Это стало последней каплей. Таня отскочила от них, как кошка, на которую плеснули водой.
– Да что вы ко мне пристали!.. Да не нужны мне эти краски! Никакие не нужны!
– Зачем же ты это сделала? – изумленно задохнулась тетя Вера. – Ради баловства? Из озорства?.. Таня, стой!
По полутемному коридору Таня пронеслась как вихрь. Только звякнул на стене велосипед, повешенный кем-то из соседей, да бухнул старый сундук, когда Таня не вписалась в поворот.
– Таня!
Тетя Вера догнала ее у двери. Под самым потолком горела дешевенькая лампочка, которая света почти не давала: за свет соседи платили в складчину, а платить они не любили. Тетя Вера попробовала схватить Таню, но промахнулась. А руки у нее – раньше белые, с маникюром – теперь, из-за новой работы, стали грубыми, шершавыми. Клешни.

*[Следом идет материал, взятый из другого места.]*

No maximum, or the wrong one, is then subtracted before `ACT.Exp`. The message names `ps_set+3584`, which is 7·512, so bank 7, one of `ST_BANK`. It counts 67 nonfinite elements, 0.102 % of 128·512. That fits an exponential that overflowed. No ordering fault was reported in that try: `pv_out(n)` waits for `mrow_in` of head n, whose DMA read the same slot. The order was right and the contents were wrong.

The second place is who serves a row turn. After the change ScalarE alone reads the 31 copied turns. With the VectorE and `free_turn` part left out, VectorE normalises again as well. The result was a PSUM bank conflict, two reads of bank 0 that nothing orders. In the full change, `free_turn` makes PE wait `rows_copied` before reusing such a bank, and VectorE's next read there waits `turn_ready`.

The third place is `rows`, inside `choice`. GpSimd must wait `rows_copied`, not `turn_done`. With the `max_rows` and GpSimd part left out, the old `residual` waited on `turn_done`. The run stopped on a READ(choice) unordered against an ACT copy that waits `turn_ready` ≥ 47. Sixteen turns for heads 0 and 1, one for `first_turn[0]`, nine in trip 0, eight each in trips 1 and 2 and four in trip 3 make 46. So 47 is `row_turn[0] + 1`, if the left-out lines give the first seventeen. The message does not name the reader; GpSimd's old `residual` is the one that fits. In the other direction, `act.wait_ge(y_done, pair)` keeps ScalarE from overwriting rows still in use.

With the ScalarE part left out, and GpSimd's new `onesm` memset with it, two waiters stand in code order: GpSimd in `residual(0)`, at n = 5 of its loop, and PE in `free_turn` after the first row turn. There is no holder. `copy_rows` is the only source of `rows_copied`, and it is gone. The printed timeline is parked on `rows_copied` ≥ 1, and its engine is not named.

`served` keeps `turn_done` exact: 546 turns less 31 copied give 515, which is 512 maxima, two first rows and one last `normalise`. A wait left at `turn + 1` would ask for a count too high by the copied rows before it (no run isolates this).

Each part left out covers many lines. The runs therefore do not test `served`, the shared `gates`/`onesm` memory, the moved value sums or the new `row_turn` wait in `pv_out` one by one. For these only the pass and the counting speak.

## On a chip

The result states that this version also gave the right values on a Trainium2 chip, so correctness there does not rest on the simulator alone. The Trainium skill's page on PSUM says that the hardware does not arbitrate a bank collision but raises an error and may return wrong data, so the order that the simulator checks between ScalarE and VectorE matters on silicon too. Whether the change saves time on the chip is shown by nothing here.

– Уйди! Ненавижу! – воскликнула Таня.
Входная дверь грохнула. Словно обрубила ссору.
Глава 7
Таня от усталости села на гранитные ступени. Казалось, от колена и ниже вместо ног у нее бутылки с водой. Но возвращаться домой не хотелось.
На другом берегу тоненькой ниточкой золотились здания. Мелкая волна норовила лизнуть туфли.

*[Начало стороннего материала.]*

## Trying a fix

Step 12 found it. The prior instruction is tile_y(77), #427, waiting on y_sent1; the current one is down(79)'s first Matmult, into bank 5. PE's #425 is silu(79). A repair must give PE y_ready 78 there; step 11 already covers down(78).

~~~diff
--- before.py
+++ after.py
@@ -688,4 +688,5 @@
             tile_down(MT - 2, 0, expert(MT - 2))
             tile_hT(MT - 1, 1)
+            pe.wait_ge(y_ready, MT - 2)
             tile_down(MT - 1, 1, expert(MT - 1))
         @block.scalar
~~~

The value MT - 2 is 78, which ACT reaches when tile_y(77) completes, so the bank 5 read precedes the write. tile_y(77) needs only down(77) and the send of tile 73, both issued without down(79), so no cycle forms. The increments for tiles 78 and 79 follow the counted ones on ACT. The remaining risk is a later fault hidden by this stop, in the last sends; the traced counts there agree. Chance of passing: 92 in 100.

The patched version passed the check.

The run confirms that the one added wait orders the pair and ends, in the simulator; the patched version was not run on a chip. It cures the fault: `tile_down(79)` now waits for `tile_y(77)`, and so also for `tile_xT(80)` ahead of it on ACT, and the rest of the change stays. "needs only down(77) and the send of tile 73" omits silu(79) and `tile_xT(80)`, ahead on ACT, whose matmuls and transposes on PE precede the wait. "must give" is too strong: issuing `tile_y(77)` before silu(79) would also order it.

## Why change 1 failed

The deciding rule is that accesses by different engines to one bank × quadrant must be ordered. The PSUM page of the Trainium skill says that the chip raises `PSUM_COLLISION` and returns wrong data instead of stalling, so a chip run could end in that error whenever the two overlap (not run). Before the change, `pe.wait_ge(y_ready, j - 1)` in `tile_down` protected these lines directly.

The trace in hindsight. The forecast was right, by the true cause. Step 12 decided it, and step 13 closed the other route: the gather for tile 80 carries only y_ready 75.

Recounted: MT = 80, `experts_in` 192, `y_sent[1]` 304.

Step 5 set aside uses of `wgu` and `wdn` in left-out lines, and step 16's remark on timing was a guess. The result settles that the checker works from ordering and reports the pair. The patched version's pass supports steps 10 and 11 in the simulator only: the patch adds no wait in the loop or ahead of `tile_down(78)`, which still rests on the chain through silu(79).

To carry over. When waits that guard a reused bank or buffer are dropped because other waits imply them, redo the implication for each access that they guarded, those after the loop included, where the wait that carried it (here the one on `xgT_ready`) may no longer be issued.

Проклятый Лютик! Спросил адрес у Котьки. А та – у Люськи. Проклятая Люська!
Про девчонок теперь лучше забыть. А как потом показаться в школе? Лютик скажет Котьке, Котька – Люське. А Люська разболтает всем.
«Ходят слухи, что ты воровка…» Ужас.
Утопиться, что ли? – угрюмо подумала Таня, глядя на реку, и сама себе не поверила. Отсюда Нева казалась особенно широкой. Купол неба был голубовато-белым, с тоненькой оранжевой полоской вдали. Кто бы поверил, что это ночь? Река напоминала мелко измятую серебряную пластину.
Таня вдохнула запах реки и почувствовала, как в ней самой что-то расправляется, разглаживается, светлеет. Ей стало легко. Не весело, нет, скорее грустно. Но легко.
– Мой милый! – не удержалась она. – Какой же ты красивый!
Как будто Ленинграду не говорили этого мильон раз. Тем не менее он всякий раз отвечал. Ответил и теперь. Распахнул Тане свои небесные-водные-каменные руки и сказал: иди ко мне.
Таня шла по ночным нестрашным улицам, светлым и теплым. В небе золотисто тянулась игла Петропавловской крепости на другом берегу. В белом свете ночи дома не отбрасывали тени, все казалось слегка нереальным.
Было пусто и людно одновременно. На спящей гранитной набережной попадались прохожие. Старичок спал на скамейке, надвинув на глаза кепку. На ступеньках сидела, обняв себя за локти, девушка в пиджаке и читала книжку; должно быть, студентка. Таня шла мимо. Никто не смотрел на других и словно даже не слышал чужих шагов. Как будто все эти люди и сама Таня просто снились друг другу.